Your instructions =
For the data below, please report each line where the word "turned" is found.

-*-

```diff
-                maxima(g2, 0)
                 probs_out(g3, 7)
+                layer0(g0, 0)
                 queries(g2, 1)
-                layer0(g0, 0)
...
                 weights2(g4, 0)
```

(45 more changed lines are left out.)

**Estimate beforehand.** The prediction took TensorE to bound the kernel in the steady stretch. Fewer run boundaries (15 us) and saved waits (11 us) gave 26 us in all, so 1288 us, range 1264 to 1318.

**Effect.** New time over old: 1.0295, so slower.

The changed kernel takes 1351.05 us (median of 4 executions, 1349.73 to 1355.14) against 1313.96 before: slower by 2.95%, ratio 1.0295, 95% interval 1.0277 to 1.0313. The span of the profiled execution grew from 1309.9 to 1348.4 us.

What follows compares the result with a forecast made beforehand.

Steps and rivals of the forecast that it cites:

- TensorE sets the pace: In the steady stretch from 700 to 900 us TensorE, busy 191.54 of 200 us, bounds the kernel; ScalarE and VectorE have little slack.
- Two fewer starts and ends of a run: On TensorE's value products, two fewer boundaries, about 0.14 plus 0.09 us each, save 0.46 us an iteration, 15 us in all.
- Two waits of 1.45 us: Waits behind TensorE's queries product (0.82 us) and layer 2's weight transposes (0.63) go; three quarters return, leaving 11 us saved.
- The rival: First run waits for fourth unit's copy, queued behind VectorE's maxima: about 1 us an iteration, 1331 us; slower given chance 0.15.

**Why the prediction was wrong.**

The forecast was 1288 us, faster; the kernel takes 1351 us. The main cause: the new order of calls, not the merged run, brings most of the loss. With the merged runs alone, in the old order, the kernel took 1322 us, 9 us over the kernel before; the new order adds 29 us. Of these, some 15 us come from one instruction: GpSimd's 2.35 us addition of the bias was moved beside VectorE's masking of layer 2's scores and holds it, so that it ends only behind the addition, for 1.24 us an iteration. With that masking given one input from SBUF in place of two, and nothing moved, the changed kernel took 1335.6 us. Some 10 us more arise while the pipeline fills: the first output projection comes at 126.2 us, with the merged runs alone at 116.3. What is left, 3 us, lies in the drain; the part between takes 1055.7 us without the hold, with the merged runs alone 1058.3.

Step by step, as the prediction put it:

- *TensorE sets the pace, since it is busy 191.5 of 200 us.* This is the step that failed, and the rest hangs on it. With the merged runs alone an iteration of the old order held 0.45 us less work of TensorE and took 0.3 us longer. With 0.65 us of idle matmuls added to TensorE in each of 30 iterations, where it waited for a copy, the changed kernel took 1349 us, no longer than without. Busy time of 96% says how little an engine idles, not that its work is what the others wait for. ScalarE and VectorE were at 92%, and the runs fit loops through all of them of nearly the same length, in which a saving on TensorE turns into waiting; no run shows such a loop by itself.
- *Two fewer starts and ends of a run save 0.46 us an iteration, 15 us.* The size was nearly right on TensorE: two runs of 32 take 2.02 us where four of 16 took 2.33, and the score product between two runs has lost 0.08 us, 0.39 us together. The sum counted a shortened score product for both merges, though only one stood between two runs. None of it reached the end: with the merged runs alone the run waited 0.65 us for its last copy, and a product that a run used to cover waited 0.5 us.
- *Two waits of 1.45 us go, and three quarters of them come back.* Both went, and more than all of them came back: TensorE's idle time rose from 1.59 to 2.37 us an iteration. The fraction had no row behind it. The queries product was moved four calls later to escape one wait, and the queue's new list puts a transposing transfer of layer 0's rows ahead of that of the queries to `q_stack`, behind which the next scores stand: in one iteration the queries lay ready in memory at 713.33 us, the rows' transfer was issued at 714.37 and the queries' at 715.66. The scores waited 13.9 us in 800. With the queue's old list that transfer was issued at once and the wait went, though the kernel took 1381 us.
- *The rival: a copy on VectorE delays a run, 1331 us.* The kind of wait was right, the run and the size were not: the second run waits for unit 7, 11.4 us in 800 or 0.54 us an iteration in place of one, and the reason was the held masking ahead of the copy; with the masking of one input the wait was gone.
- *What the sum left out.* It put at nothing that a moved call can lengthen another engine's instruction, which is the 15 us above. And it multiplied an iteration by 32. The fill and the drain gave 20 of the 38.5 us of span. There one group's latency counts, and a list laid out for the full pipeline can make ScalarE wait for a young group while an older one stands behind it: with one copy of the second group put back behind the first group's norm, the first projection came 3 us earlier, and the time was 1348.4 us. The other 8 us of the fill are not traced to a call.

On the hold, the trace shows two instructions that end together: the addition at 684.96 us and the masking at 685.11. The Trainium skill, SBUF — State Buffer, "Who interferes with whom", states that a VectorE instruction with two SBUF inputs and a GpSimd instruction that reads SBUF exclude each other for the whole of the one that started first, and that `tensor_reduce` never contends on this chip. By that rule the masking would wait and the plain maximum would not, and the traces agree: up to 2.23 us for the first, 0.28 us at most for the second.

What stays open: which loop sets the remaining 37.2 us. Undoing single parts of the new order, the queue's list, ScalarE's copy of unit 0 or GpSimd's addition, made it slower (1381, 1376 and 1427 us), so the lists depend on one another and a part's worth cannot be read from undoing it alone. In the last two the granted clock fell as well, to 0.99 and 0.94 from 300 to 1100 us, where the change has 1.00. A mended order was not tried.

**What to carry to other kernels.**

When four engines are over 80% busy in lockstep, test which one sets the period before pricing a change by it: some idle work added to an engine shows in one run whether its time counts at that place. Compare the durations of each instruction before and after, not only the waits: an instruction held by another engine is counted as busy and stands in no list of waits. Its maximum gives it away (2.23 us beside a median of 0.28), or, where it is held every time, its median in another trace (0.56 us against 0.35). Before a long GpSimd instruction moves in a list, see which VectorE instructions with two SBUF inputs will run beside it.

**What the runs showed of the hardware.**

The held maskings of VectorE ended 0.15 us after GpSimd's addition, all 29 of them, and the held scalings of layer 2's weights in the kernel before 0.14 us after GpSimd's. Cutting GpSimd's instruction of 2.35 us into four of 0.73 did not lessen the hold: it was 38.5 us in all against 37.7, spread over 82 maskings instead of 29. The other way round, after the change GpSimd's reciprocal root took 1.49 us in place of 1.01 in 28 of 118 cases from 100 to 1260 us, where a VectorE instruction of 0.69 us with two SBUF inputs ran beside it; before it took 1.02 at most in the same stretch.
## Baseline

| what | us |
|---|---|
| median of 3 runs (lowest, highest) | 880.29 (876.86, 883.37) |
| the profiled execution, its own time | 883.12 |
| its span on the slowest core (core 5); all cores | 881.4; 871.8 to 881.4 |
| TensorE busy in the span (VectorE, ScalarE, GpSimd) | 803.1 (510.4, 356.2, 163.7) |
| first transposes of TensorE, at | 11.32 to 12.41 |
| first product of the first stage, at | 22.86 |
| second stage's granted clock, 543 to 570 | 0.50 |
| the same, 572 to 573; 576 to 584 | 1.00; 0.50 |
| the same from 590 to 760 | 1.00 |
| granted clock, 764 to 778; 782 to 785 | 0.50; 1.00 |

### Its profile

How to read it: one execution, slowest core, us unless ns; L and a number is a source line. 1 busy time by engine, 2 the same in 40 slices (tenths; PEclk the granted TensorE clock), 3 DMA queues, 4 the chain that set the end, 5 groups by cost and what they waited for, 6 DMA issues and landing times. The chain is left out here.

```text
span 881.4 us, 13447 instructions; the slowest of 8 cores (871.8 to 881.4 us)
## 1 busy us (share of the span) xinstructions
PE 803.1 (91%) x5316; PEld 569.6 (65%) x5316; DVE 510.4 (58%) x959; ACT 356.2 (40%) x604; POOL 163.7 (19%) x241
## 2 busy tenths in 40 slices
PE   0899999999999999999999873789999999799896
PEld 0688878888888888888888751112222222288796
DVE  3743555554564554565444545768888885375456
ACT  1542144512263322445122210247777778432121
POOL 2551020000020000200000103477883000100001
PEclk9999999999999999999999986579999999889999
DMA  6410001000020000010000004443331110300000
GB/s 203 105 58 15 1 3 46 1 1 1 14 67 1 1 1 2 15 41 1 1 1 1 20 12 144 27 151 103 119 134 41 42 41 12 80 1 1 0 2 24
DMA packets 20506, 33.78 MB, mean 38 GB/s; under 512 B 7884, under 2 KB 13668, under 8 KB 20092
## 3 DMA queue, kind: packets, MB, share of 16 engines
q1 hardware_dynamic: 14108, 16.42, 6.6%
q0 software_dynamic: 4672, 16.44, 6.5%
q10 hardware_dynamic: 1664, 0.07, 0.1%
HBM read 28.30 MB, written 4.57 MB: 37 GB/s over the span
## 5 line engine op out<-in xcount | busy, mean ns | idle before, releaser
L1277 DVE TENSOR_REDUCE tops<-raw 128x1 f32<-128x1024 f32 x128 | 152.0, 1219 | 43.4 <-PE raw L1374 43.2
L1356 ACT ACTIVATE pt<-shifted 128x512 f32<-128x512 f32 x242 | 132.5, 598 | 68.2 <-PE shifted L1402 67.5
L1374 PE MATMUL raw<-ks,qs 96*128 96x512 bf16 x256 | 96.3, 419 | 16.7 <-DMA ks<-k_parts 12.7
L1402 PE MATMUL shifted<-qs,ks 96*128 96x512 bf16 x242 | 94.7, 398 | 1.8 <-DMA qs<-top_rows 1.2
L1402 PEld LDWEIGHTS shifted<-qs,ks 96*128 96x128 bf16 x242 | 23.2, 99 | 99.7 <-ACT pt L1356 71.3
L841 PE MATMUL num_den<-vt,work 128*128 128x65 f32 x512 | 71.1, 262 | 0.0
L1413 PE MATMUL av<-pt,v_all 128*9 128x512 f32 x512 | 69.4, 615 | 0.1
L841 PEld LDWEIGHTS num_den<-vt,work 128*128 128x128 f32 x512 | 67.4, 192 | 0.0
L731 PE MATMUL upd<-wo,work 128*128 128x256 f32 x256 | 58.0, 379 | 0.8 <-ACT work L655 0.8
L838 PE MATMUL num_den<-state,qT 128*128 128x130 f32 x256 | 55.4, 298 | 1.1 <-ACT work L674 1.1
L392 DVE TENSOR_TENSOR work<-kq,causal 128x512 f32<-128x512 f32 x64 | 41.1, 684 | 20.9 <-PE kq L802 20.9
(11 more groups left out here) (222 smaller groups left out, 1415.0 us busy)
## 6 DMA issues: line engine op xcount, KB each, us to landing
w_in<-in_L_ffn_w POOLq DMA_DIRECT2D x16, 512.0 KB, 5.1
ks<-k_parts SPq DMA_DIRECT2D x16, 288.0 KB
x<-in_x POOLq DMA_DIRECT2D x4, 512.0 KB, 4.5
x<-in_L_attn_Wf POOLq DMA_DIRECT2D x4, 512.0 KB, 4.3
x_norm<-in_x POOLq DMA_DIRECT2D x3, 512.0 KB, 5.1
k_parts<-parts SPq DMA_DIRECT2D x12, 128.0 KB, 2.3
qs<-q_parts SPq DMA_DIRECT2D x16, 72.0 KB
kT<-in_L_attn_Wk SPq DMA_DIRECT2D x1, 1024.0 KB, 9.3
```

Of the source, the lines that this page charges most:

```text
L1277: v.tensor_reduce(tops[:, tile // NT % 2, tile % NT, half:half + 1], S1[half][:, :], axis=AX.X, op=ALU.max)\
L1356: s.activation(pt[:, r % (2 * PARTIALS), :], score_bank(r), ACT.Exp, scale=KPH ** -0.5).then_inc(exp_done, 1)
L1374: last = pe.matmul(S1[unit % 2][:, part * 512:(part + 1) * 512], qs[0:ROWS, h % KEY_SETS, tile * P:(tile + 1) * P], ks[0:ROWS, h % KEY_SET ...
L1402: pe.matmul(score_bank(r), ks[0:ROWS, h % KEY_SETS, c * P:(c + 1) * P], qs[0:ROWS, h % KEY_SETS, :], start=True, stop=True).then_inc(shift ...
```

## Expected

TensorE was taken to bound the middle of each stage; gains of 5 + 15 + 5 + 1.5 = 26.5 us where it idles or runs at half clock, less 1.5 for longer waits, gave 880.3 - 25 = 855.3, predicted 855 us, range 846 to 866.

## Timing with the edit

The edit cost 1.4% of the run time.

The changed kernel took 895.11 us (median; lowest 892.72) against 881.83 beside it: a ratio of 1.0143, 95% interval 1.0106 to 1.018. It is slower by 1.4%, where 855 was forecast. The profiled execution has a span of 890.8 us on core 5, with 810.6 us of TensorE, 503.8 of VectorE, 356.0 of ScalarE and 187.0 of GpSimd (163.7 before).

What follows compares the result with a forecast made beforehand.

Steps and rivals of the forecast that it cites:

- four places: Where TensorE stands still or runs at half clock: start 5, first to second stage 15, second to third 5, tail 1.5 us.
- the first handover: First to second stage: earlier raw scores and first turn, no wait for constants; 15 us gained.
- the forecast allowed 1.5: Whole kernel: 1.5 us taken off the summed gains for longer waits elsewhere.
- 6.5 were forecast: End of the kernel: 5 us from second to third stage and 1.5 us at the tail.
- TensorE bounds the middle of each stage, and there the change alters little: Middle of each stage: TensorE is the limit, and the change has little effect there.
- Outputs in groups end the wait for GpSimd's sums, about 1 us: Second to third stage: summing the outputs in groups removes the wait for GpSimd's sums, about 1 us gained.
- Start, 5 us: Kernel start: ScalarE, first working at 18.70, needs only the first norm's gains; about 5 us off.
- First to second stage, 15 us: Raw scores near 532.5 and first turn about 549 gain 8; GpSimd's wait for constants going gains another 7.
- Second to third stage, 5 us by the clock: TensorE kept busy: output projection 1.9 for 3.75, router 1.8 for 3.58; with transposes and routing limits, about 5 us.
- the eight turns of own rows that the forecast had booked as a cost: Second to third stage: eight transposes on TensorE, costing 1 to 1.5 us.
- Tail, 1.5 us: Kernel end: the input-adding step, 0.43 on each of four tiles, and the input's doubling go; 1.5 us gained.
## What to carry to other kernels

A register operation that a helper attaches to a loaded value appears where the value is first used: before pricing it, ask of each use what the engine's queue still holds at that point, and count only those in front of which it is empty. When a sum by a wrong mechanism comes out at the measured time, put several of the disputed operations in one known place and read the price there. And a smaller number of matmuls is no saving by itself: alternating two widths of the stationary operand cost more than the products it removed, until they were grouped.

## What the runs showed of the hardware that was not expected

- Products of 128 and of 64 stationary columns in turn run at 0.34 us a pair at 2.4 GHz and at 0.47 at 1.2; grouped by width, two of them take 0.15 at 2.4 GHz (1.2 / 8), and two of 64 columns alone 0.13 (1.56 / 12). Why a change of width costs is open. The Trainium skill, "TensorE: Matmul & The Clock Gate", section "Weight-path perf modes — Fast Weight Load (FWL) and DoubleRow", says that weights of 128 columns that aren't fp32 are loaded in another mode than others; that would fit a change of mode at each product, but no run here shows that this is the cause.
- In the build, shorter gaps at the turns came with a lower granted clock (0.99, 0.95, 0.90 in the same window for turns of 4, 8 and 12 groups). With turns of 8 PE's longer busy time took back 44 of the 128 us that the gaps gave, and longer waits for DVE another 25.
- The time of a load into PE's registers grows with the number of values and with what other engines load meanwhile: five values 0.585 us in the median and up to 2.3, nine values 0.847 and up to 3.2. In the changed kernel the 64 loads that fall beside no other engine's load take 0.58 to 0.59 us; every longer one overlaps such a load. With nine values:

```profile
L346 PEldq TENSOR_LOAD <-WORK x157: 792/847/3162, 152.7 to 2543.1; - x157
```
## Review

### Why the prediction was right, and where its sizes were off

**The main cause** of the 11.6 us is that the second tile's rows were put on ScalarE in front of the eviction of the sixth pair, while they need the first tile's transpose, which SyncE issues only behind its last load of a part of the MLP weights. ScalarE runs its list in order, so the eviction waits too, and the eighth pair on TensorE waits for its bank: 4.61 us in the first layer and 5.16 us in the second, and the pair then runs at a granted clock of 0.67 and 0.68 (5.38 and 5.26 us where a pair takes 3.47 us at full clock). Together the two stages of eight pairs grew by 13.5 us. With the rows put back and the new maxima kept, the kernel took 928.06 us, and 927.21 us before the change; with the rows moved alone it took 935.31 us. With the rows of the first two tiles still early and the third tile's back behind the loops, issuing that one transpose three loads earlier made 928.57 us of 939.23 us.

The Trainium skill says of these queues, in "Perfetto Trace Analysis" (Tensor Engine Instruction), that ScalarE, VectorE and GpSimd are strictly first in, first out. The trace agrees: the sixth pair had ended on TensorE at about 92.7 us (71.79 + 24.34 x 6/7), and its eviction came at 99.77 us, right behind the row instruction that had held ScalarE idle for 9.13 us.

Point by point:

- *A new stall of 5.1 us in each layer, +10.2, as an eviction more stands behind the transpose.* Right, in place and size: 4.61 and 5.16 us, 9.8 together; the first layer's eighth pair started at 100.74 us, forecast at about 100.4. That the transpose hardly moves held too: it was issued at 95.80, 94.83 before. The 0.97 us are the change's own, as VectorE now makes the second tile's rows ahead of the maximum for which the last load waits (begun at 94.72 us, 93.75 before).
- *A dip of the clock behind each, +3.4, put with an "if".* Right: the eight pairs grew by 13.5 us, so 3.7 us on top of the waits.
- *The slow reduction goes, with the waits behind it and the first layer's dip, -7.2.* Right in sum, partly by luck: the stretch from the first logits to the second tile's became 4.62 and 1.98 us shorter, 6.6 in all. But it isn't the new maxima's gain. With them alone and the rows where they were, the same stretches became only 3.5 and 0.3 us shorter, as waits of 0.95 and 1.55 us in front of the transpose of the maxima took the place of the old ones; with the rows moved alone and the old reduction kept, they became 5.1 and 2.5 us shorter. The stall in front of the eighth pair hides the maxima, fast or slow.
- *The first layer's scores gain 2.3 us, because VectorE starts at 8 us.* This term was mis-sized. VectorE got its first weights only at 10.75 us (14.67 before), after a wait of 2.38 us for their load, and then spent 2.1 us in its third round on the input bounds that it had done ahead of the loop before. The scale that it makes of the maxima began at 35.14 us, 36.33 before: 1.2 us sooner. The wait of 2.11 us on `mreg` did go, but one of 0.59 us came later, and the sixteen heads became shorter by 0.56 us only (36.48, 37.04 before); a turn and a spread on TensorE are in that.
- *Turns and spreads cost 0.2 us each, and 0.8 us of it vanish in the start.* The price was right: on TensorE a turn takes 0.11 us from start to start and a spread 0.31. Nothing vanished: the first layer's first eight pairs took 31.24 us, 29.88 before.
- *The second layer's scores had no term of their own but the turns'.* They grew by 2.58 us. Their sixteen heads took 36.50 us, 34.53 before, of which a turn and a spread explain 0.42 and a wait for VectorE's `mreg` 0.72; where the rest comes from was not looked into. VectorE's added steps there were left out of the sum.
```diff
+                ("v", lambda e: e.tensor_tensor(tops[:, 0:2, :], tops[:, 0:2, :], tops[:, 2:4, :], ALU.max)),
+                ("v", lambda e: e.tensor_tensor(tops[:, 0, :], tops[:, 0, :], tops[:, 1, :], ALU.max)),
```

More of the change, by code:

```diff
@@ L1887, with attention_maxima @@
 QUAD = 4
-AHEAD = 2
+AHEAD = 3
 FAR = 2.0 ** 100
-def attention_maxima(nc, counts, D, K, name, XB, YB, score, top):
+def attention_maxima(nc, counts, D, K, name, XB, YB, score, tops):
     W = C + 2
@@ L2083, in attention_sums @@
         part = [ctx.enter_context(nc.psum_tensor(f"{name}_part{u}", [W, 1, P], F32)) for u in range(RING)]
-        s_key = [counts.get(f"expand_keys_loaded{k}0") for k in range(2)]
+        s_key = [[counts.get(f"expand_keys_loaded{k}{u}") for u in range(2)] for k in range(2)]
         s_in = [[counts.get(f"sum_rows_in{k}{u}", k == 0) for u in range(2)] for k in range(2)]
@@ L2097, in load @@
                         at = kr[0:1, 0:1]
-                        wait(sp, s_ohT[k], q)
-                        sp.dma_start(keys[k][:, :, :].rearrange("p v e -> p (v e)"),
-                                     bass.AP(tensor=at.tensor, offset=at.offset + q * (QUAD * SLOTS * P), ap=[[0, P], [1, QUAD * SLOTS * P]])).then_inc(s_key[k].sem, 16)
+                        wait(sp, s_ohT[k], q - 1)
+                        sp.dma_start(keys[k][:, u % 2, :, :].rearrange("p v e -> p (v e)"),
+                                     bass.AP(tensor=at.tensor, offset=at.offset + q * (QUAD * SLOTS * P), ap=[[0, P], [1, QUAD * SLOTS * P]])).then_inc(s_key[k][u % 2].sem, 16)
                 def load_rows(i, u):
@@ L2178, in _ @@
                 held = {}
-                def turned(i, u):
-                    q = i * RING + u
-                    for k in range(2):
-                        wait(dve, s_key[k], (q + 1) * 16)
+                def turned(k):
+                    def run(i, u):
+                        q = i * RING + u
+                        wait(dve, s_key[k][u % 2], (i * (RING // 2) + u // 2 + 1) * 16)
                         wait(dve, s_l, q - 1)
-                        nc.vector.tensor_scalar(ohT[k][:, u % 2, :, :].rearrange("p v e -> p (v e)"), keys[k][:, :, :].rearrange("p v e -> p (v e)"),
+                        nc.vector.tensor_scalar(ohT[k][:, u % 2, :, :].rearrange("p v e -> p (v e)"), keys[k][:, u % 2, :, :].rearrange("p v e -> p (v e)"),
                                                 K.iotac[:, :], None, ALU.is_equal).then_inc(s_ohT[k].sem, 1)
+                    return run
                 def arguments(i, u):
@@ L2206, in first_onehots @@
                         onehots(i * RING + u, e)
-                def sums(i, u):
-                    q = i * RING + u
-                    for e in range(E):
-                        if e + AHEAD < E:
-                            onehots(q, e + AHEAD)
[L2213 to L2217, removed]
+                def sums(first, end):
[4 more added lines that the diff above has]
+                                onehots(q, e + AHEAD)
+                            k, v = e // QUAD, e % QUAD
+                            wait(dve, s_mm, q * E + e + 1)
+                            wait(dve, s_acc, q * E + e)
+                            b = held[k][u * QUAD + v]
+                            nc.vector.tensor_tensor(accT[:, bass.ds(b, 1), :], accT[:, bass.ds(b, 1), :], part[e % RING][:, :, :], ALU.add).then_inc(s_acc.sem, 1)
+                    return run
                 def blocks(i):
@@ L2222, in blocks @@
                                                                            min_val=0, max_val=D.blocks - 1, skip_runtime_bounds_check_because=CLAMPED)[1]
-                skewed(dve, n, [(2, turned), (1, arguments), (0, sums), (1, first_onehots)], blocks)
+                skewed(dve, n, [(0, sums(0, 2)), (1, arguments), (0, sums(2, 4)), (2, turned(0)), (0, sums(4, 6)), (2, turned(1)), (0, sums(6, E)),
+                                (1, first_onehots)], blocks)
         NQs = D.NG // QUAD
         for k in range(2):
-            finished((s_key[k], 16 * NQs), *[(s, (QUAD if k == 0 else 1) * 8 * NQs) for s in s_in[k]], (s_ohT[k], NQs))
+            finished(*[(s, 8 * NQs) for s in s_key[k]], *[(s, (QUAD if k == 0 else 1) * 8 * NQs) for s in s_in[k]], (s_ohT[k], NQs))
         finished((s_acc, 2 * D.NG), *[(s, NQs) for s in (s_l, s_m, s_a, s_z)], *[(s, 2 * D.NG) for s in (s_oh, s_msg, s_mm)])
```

-*-

Finished task =
-                def turned(i, u):
+                def turned(k):
-                skewed(dve, n, [(2, turned), (1, arguments), (0, sums), (1, first_onehots)], blocks)
+                skewed(dve, n, [(0, sums(0, 2)), (1, arguments), (0, sums(2, 4)), (2, turned(0)), (0, sums(4, 6)), (2, turned(1)), (0, sums(6, E)),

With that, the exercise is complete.